Rolf Birkhölzer

Personal information
- Date of birth: 29 September 1949
- Place of birth: Frankfurt, Hesse, West Germany
- Date of death: 6 March 2026 (aged 76)
- Place of death: Wetzlar, Hesse, Germany
- Height: 1.76 m (5 ft 9 in)
- Position: Goalkeeper

Senior career*
- Years: Team / Apps / (Gls)
- 1968–1970: 1. FC Köln / 12 / (0)
- 1970–1972: KSV Hessen Kassel
- VfB Gießen
- TuSpo Ziegenhain

Managerial career
- 1982: FSV Frankfurt

= Rolf Birkhölzer =

German footballer (1949–2026)

Rolf Birkhölzer (29 September 1949 – 6 March 2026) was a German professional footballer who played as a goalkeeper.

Birkhölzer started playing football at the age of nineteen for 1. FC Köln.
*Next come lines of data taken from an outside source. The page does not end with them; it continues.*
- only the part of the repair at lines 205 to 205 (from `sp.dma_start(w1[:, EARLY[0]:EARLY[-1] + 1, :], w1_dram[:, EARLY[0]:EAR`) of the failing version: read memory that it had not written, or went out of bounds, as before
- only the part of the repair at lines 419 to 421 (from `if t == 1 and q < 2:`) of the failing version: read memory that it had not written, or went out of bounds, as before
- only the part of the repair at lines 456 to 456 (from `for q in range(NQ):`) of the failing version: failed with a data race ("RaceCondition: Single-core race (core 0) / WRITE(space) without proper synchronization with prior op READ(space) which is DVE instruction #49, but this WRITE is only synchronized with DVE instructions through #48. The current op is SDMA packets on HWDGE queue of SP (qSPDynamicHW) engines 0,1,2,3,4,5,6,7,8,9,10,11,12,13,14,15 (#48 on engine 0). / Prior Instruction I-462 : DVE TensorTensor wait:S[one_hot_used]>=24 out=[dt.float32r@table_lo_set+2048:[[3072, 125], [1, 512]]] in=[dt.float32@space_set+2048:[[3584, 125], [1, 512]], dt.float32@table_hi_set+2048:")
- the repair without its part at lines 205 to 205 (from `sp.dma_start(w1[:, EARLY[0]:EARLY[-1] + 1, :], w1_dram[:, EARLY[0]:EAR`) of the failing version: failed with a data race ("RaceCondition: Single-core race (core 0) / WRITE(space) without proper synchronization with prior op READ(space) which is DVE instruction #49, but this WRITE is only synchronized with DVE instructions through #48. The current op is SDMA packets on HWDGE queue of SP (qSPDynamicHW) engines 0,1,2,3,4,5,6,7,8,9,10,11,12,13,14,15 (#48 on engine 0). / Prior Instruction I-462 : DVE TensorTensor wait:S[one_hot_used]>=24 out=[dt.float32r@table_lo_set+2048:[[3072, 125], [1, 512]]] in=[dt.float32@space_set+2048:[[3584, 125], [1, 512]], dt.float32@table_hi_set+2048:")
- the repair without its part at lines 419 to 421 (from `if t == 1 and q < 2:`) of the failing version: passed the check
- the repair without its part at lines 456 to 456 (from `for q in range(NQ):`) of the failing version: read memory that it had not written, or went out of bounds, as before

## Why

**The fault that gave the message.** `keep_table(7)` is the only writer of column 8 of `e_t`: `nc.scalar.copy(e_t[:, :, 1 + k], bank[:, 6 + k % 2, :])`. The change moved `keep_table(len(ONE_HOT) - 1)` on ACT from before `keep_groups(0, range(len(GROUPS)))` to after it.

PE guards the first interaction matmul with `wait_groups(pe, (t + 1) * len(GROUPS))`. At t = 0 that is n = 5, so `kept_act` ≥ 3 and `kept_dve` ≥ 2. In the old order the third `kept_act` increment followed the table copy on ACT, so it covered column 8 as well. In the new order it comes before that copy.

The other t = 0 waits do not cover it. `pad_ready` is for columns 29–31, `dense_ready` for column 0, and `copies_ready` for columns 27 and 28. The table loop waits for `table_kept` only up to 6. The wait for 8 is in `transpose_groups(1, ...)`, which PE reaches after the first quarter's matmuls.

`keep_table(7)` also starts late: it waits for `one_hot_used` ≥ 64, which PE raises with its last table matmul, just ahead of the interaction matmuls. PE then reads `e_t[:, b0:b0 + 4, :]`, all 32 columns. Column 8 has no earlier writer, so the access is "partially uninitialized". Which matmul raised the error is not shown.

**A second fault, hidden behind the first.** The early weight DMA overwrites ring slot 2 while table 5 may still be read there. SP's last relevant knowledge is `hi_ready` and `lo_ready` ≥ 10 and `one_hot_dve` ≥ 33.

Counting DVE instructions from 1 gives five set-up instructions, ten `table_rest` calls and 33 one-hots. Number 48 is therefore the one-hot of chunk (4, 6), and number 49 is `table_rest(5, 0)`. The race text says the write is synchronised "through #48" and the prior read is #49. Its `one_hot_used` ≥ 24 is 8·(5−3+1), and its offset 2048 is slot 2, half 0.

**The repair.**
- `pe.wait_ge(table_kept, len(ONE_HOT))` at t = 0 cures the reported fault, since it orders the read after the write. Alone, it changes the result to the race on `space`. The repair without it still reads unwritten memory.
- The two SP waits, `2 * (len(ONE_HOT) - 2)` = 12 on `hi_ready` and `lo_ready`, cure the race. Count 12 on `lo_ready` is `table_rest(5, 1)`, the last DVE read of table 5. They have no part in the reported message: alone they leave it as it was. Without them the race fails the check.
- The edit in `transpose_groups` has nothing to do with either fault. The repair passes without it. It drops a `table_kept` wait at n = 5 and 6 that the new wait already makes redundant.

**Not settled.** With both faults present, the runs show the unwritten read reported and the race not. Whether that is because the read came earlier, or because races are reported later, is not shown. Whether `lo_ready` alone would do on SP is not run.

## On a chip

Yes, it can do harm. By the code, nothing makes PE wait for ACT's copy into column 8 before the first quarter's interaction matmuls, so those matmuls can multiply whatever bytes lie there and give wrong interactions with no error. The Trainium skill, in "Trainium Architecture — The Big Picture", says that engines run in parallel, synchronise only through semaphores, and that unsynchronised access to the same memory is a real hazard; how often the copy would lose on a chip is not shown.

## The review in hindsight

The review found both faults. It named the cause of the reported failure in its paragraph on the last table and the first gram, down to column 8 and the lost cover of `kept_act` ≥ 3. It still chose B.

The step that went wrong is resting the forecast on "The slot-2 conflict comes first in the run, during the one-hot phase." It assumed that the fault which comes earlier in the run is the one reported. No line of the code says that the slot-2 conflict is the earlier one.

He also played for KSV Hessen Kassel, VfB Gießen and TuSpo Ziegenhain in a playing career that lasted thirteen years and finished in 1981. He later became the coach of FSV Frankfurt, Schrecksbach, Bad Homburg and TuSpo Ziegenhain.

He played seven internationals for Germany's youth side.

Birkhölzer died at his home in Wetzlar, Germany, on 6 March 2026, at the age of 76.